Même si les Etats-Unis résistent encore et toujours à l'envahisseur gaulois, le but de ce casting international est de servir la sortie mondiale qui s'étalera du 30 janvier au 6 février sur près de 6 000 écrans de l'Atlantique à l'Oural, puisque la Russie accueillera Astérix sur quelque 600 écrans, contre 950 dans l'Hexagone.

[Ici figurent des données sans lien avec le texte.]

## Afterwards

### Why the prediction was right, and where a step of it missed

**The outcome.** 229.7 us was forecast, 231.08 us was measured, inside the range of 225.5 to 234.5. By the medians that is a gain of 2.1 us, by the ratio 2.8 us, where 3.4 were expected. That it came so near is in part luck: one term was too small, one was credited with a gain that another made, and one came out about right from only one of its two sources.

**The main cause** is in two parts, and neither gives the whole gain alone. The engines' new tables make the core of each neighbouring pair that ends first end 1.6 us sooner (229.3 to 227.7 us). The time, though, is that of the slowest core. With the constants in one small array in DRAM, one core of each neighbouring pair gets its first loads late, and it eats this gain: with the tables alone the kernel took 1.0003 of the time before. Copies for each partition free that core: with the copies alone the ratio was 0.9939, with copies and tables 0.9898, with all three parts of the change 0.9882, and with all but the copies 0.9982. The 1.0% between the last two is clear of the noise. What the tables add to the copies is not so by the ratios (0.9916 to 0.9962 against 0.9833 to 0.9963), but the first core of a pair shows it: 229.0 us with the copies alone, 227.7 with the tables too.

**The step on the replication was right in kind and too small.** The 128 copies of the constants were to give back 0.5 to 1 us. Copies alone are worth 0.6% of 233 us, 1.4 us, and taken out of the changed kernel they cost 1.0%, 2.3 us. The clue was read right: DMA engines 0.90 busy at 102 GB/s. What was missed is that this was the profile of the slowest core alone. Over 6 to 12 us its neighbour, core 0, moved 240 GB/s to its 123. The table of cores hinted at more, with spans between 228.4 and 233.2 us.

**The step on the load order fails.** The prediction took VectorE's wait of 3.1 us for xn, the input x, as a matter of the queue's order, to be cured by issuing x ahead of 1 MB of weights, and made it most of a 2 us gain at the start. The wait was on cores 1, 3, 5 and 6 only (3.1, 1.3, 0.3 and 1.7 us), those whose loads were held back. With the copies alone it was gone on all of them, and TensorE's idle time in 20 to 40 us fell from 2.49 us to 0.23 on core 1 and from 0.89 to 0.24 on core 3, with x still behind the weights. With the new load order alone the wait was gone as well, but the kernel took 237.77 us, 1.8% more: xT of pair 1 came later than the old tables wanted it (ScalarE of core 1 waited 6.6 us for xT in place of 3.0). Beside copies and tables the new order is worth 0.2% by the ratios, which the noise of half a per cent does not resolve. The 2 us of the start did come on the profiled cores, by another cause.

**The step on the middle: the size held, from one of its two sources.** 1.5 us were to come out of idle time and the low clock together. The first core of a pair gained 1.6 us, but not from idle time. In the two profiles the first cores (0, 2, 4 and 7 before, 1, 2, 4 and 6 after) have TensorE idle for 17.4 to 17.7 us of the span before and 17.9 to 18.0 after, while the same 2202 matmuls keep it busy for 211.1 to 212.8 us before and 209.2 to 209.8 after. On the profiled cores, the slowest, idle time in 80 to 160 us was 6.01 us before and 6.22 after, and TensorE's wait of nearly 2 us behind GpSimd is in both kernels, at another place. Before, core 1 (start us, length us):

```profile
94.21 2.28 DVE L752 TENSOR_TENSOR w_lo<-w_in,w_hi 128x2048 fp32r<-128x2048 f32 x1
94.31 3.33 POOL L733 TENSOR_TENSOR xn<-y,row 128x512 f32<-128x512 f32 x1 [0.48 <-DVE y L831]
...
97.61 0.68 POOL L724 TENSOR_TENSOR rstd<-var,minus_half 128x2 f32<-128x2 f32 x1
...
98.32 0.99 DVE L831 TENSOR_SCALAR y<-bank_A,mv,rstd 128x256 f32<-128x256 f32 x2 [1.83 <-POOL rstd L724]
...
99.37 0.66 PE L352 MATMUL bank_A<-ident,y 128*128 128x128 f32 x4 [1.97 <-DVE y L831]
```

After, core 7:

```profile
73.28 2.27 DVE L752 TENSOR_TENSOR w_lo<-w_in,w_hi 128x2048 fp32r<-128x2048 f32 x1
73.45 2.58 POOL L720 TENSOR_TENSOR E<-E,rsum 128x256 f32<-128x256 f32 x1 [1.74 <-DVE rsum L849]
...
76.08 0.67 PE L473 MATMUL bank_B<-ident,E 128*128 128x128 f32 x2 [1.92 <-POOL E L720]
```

La Russie avait fourni 1,7 million de spectateurs à "Astérix et Obélix : mission Cléopâtre" (2). Le film d'Alain Chabat avait réalisé 24 millions d'entrées mondiales dont une quinzaine en France, un peu mieux que celui de Claude Zidi (10 millions d'entrées France pour 24 millions d'entrées mondiales). « Celui d'Alain Chabat était peut-être le plus drôle », reconnaît Thomas Langmann (2). Il fait allusion à l'humour Canal Plus au niveau duquel ce troisième épisode ne s'élève jamais. « Il fallait un humour qui soit compréhensible par un public européen », souligne Thomas Langmann. L'humour gaulois victime de la mondialisation ? Il est vrai que pas moins de 20 millions d'euros de marketing ont été investis pour sa sortie.

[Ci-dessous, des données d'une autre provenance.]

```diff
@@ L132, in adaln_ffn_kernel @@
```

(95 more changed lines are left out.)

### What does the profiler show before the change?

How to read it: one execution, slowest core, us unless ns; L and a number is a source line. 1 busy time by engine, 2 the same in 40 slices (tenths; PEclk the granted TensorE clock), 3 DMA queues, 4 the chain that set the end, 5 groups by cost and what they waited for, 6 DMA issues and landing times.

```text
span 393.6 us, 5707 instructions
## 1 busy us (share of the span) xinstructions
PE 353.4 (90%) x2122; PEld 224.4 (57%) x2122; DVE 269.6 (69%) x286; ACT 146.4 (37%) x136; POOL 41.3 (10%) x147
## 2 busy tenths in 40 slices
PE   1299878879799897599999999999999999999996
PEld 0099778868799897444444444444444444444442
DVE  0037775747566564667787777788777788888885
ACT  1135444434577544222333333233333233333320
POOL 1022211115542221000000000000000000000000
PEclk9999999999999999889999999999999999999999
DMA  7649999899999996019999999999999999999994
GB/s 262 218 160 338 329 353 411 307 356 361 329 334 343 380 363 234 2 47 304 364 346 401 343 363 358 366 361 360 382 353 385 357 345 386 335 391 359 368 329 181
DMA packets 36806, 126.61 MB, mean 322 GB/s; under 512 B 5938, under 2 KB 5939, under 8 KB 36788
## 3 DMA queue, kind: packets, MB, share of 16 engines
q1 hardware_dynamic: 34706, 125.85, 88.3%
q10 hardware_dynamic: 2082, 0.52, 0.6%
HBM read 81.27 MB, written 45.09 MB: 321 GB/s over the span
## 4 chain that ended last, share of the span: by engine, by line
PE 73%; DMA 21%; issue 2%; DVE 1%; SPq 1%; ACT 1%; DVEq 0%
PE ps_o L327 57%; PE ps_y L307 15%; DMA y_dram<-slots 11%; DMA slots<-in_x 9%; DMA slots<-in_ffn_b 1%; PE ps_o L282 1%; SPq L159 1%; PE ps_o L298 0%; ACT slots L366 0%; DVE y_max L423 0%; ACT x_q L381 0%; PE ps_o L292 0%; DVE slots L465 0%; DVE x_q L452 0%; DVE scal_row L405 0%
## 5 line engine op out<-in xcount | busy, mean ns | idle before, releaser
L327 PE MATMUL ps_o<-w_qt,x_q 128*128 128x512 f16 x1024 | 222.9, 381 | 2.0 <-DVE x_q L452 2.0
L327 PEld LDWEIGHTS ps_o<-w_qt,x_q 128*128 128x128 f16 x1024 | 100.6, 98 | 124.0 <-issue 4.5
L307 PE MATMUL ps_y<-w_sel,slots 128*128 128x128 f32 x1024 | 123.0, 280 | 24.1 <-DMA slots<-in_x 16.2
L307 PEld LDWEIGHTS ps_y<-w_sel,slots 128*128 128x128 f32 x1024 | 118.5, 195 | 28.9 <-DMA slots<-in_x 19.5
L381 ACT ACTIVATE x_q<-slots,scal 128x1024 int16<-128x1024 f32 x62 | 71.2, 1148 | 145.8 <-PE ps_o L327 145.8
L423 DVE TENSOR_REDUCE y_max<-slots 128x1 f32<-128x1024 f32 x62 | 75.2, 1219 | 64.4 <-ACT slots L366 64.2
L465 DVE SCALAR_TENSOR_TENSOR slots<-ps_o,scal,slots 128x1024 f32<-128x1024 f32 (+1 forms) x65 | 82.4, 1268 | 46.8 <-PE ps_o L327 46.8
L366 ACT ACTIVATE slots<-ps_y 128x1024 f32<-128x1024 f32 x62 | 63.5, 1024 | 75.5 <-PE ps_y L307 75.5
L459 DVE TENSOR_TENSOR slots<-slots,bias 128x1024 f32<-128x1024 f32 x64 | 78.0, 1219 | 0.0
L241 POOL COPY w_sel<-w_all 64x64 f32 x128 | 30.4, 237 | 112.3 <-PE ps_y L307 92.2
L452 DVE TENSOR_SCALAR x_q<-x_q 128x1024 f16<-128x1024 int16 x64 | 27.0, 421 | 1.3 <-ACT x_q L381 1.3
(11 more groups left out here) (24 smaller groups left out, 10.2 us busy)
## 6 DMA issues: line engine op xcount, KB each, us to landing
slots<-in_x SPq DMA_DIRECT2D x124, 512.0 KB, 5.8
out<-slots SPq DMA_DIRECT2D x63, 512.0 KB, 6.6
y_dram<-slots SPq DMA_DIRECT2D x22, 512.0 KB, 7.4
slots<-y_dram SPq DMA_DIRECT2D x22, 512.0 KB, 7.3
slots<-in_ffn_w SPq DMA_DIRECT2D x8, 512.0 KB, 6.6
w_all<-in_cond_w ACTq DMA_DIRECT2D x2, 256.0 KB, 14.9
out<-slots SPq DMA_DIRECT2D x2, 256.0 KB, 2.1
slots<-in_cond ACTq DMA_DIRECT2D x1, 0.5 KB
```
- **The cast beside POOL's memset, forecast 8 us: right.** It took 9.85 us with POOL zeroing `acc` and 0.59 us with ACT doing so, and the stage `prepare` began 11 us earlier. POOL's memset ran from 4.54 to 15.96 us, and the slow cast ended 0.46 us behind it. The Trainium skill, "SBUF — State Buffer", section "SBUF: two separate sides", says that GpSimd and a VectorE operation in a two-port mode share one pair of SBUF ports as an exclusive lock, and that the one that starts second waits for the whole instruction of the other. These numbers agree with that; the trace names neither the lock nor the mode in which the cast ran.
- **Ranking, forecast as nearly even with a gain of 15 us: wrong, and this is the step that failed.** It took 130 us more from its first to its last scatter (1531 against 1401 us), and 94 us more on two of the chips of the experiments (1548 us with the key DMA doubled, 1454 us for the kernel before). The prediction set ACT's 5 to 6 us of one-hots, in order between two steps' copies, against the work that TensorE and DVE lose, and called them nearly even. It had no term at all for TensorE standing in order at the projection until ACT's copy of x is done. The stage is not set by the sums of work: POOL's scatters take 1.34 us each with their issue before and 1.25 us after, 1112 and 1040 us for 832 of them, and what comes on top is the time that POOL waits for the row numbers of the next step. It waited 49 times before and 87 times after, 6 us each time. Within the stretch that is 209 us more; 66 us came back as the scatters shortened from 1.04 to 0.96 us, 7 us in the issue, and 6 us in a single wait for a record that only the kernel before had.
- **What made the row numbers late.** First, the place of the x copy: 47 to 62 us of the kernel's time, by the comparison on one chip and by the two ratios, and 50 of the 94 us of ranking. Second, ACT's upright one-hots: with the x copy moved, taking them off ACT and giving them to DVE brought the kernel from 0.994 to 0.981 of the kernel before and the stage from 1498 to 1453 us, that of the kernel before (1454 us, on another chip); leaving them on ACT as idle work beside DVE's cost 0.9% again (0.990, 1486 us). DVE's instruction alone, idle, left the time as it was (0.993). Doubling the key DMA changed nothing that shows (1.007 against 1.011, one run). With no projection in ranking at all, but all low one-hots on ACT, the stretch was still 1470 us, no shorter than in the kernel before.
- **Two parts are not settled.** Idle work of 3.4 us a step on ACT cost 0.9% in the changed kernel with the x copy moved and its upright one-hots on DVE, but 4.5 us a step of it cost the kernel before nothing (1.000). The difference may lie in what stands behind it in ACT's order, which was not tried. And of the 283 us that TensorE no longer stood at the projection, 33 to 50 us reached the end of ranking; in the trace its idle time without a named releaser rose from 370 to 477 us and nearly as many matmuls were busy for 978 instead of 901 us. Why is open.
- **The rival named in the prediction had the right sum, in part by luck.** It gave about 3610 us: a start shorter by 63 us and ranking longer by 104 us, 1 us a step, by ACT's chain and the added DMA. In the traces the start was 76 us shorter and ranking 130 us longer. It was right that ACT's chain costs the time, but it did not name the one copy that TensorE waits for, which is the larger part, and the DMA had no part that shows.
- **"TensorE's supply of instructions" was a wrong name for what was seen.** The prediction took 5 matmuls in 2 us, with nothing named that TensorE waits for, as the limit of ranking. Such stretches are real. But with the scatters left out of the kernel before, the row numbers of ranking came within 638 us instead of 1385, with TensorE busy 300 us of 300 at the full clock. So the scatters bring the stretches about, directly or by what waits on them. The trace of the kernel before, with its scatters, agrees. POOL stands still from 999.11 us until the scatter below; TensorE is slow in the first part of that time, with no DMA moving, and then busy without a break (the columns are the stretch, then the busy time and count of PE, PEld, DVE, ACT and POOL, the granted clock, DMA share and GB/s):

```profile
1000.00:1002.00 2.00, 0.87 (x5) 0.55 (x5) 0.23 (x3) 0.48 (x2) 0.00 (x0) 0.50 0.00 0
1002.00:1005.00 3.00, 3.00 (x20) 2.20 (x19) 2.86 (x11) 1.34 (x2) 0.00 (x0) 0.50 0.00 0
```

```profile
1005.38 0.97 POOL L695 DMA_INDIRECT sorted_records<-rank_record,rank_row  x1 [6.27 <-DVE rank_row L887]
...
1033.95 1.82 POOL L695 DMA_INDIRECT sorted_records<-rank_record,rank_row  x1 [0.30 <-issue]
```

Ajoutons un budget de 78 millions d'euros, le plus gros pour un film en langue française, mais le deuxième derrière "Le cinquième élément" de Luc Besson (tourné en anglais), quand le précédent Astérix n'avait coûté que... 49 millions d'euros. A ce prix, irréductibles ou pas, nos deux Gaulois sont rentrés dans le rang... européen. D'ailleurs ils sont tellement effacés nos Gaulois qu'ils en paraissent fades, à un ou deux gags prêts, Obélix / Depardieu déclamant du "Cyrano"... «Ce que dit Astérix n'est pas passionnant, c'est sa manière de le dire », se justifie Clovis Cornillac.

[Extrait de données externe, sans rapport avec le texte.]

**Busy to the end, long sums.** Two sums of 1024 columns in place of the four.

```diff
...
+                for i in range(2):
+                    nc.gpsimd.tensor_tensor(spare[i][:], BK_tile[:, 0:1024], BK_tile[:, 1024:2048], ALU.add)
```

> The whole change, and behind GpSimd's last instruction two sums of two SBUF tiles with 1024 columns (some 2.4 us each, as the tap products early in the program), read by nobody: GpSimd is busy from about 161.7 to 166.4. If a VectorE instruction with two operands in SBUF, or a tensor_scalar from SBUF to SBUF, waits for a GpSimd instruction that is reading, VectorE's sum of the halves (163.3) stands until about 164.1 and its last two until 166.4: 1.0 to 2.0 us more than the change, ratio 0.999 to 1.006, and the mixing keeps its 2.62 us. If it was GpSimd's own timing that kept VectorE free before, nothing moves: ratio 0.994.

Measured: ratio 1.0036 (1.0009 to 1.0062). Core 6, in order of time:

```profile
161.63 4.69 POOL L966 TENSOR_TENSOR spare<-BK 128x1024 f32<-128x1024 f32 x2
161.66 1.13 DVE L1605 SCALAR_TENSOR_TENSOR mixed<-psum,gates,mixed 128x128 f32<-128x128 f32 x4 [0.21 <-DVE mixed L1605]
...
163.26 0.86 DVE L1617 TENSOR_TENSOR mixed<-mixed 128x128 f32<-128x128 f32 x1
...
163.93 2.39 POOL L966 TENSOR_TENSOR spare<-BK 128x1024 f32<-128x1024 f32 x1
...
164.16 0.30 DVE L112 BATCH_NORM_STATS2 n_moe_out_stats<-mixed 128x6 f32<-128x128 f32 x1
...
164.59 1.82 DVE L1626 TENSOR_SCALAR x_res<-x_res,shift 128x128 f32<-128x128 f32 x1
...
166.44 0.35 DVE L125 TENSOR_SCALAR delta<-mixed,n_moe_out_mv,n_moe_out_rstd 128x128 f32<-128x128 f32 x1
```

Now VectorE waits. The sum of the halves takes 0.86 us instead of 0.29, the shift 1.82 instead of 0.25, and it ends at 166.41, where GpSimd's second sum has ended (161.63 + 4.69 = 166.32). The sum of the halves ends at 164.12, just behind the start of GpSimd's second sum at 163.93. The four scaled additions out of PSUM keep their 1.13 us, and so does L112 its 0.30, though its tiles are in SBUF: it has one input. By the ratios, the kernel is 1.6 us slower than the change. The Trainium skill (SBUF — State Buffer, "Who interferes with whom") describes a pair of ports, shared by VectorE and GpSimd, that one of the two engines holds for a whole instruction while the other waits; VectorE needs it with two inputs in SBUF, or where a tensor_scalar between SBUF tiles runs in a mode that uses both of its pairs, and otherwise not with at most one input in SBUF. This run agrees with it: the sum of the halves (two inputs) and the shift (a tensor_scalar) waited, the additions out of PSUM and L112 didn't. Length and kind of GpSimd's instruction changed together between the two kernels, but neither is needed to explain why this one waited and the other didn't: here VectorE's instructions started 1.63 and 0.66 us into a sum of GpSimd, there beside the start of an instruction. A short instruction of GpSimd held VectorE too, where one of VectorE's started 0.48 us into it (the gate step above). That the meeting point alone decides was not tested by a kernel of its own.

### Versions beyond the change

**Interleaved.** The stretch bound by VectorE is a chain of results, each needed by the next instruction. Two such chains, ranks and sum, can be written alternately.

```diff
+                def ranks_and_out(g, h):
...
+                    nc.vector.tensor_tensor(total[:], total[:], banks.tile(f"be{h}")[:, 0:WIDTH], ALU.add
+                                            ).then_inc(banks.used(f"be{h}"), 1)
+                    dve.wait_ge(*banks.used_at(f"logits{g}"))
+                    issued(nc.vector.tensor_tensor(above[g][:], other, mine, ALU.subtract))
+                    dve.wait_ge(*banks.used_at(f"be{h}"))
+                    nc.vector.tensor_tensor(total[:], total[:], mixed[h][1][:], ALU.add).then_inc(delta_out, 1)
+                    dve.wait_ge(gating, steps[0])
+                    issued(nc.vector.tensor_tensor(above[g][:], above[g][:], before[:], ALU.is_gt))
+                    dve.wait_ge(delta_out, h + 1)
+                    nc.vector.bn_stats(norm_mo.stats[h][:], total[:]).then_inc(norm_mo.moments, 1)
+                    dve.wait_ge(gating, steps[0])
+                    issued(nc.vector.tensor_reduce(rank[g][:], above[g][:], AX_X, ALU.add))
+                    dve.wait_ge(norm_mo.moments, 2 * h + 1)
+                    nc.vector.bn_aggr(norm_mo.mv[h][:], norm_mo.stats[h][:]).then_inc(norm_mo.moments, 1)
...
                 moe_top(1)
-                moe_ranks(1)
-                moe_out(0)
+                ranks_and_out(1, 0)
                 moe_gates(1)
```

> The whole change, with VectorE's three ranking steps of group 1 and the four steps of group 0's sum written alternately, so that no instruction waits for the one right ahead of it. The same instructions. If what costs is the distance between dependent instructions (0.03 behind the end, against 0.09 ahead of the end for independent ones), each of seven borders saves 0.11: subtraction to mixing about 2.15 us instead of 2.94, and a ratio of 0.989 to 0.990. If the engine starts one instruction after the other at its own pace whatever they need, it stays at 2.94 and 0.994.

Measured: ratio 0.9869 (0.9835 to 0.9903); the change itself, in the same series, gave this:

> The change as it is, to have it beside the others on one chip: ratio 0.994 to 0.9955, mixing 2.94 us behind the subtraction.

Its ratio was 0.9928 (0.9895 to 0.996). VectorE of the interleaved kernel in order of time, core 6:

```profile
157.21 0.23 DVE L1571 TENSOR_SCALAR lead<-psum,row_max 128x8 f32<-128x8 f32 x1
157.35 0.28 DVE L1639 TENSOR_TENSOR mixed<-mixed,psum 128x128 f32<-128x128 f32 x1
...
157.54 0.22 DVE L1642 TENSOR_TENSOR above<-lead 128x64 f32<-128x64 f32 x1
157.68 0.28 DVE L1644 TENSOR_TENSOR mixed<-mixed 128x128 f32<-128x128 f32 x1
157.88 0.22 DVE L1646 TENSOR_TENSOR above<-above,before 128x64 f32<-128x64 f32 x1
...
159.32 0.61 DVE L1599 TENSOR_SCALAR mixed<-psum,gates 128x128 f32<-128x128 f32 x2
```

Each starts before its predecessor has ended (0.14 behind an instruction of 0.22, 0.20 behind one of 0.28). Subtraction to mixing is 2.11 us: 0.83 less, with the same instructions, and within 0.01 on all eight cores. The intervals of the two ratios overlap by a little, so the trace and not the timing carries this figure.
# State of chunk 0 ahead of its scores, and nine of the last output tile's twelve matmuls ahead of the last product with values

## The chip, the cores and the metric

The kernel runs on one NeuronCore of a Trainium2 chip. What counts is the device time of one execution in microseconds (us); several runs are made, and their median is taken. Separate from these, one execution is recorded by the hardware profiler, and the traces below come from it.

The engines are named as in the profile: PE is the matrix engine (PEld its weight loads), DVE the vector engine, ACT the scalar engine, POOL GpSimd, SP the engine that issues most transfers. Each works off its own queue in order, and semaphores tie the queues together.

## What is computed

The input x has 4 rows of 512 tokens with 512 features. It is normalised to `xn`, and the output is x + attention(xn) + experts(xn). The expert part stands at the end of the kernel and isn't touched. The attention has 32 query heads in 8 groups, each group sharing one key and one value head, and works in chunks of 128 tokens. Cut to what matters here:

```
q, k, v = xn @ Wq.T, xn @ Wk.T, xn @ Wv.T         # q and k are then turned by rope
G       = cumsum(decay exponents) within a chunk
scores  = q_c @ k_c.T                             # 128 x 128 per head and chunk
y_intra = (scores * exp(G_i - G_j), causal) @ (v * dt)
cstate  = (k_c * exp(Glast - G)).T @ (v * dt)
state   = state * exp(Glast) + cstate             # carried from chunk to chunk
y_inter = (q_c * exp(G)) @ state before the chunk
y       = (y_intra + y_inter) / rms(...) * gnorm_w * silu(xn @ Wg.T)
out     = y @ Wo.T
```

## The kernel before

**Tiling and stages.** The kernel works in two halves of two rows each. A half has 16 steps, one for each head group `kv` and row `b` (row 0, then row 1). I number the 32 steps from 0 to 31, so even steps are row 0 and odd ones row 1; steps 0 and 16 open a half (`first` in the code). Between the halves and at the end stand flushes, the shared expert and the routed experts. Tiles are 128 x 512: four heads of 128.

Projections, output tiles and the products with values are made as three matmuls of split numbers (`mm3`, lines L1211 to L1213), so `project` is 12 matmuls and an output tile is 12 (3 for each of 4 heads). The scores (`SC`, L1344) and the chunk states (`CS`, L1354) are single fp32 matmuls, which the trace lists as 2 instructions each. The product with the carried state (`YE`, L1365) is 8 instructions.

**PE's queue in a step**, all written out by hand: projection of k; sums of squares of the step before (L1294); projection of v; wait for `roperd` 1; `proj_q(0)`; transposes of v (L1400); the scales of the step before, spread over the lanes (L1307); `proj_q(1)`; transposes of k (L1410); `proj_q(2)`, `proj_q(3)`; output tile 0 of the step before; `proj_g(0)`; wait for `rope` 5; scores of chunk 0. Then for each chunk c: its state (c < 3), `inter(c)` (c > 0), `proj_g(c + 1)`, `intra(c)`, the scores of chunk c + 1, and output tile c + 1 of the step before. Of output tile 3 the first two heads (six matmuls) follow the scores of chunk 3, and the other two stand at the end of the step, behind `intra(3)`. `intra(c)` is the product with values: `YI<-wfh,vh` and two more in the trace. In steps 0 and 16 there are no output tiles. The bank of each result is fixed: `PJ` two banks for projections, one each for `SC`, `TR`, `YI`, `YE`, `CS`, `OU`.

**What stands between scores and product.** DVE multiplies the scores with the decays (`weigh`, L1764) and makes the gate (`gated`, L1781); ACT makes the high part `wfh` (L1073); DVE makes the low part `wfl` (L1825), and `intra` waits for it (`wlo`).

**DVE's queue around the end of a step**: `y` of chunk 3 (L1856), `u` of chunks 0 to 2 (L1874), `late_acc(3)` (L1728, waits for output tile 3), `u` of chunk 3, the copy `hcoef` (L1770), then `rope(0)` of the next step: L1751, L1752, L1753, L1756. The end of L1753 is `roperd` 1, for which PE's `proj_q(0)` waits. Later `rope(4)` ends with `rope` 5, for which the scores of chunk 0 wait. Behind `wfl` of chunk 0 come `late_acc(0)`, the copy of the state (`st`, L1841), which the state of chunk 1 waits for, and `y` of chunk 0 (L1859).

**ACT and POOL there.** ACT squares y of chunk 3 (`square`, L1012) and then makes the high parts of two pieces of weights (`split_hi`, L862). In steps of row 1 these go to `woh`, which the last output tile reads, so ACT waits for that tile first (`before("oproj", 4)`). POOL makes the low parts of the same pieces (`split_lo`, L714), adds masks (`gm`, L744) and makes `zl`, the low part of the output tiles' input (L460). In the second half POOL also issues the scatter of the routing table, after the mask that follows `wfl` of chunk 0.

Reste que s'il n'y avait pas le duel à mort entre César/Delon et Brutus/Poelvoorde, ces olympiades sportives et sentimentales paraîtraient bien ennuyeuses. Ça s'anime un peu lors du banquet final où s'invitent quelques stars du monde sportifs, Tony Parker, Mauresmo ou Zidane une vessie de porc gonflée dans ses pieds que lui dispute Jamel Debbouze revenu en Numérobis. C'est presque une invitation à revoir le film d'Alain Chabat.
Richard Pevny
(1) "Astérix aux jeux Olympiques", le making-of en 365 images. Editions La Martinière. 29 euros.
(2) Le Film français, 21 décembre 2007.


Article paru dans l'Indépendant du samedi 26 janvier 2008.